• [THE TASK]:
Find the string "partitions" in the data, and copy out each line that has it.

• [SUPPLIED ENTRIES]:

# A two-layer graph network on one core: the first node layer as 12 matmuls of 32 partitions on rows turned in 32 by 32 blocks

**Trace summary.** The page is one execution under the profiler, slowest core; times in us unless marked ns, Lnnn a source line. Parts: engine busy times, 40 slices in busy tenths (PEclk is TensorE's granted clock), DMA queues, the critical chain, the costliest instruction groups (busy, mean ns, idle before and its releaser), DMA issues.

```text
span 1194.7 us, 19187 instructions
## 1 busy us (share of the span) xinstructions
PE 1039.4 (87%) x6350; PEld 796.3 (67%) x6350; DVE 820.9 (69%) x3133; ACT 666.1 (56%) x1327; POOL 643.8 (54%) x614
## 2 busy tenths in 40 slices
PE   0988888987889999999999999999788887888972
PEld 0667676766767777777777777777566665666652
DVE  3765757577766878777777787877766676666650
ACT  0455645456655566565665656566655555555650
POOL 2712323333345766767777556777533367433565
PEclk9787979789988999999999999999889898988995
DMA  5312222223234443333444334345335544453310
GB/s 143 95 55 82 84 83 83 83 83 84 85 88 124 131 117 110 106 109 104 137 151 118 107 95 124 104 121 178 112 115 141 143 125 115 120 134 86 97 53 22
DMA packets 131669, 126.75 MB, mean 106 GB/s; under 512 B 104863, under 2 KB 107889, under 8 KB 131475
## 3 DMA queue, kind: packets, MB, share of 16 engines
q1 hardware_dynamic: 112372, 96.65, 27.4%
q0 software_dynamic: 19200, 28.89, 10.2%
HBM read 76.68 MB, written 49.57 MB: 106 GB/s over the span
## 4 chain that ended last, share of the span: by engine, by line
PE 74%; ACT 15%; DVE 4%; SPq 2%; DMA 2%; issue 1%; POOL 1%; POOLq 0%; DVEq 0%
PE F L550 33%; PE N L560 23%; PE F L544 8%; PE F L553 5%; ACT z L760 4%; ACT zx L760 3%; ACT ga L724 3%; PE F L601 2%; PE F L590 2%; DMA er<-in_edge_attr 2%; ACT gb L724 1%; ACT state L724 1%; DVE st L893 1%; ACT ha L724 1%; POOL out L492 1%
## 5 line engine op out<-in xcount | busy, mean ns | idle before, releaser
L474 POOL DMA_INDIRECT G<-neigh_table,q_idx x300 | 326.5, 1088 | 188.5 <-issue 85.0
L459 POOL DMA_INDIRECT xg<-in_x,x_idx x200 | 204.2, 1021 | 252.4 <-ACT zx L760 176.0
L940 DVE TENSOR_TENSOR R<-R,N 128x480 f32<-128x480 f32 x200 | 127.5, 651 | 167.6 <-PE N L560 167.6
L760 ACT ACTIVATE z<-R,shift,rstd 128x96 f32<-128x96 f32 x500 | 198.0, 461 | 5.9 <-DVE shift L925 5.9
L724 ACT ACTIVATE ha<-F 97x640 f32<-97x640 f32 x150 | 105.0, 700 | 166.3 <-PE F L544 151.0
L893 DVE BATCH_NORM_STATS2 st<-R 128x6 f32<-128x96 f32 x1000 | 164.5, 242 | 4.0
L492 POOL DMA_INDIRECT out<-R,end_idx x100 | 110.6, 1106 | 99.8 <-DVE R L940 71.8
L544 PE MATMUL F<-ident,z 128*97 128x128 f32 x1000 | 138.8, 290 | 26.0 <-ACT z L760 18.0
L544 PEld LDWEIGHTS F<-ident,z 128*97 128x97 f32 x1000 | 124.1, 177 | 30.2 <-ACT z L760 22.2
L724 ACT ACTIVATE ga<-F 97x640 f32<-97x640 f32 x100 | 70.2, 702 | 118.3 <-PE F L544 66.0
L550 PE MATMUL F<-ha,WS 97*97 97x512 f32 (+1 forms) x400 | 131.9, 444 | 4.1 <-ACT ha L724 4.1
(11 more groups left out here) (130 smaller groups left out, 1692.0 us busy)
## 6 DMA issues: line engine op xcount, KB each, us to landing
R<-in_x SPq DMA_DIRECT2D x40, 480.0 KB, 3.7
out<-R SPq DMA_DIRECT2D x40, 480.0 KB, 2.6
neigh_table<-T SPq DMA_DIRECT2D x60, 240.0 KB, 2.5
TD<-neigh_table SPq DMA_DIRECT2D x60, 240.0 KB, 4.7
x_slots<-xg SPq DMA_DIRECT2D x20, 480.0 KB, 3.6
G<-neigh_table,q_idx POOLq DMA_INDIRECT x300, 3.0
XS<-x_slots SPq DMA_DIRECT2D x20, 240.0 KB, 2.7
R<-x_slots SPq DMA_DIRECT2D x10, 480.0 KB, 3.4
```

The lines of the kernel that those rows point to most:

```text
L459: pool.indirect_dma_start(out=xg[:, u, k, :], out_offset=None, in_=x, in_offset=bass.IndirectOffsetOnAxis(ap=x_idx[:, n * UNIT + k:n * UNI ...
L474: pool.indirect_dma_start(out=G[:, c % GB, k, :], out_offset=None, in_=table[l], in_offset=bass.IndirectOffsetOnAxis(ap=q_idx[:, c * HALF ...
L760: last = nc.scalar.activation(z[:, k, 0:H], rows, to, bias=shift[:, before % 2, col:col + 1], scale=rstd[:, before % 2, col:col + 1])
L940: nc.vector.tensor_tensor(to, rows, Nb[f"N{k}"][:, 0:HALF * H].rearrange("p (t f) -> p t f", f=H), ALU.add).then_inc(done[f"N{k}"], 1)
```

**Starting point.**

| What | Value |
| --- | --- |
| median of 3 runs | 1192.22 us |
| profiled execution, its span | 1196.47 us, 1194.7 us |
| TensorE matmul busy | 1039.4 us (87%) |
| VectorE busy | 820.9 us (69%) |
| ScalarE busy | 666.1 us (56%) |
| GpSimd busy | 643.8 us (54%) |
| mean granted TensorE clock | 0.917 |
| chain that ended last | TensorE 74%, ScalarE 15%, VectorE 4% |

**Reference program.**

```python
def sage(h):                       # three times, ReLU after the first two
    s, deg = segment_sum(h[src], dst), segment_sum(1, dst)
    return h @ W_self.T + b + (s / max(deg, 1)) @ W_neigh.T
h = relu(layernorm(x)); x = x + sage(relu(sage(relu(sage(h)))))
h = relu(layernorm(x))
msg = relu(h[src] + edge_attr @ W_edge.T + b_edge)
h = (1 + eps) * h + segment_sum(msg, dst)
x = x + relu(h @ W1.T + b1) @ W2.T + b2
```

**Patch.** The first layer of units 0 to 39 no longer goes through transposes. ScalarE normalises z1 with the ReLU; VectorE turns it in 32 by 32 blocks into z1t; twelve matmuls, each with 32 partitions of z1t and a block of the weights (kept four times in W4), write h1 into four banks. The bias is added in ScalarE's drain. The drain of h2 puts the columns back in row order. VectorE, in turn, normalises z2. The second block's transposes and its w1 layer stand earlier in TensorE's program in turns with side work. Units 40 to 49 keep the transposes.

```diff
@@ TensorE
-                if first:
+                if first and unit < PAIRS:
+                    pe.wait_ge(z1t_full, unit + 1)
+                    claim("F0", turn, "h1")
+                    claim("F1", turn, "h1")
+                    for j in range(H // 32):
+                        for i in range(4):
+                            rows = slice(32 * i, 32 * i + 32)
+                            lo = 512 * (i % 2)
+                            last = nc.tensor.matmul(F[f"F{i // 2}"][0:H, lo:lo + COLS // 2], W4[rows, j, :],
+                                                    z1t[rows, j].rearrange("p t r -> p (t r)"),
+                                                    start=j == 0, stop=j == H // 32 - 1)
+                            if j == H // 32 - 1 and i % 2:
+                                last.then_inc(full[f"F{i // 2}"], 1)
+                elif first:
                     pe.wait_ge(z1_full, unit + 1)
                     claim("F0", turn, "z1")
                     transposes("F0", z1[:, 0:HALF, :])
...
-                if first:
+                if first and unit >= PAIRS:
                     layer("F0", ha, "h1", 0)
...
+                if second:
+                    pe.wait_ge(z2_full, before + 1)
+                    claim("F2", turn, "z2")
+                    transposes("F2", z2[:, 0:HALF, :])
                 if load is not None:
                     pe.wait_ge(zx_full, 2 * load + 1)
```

• [RESULT FOR THIS EXERCISE]:
# A two-layer graph network on one core: the first node layer as 12 matmuls of 32 partitions on rows turned in 32 by 32 blocks
**Patch.** The first layer of units 0 to 39 no longer goes through transposes. ScalarE normalises z1 with the ReLU; VectorE turns it in 32 by 32 blocks into z1t; twelve matmuls, each with 32 partitions of z1t and a block of the weights (kept four times in W4), write h1 into four banks. The bias is added in ScalarE's drain. The drain of h2 puts the columns back in row order. VectorE, in turn, normalises z2. The second block's transposes and its w1 layer stand earlier in TensorE's program in turns with side work. Units 40 to 49 keep the transposes.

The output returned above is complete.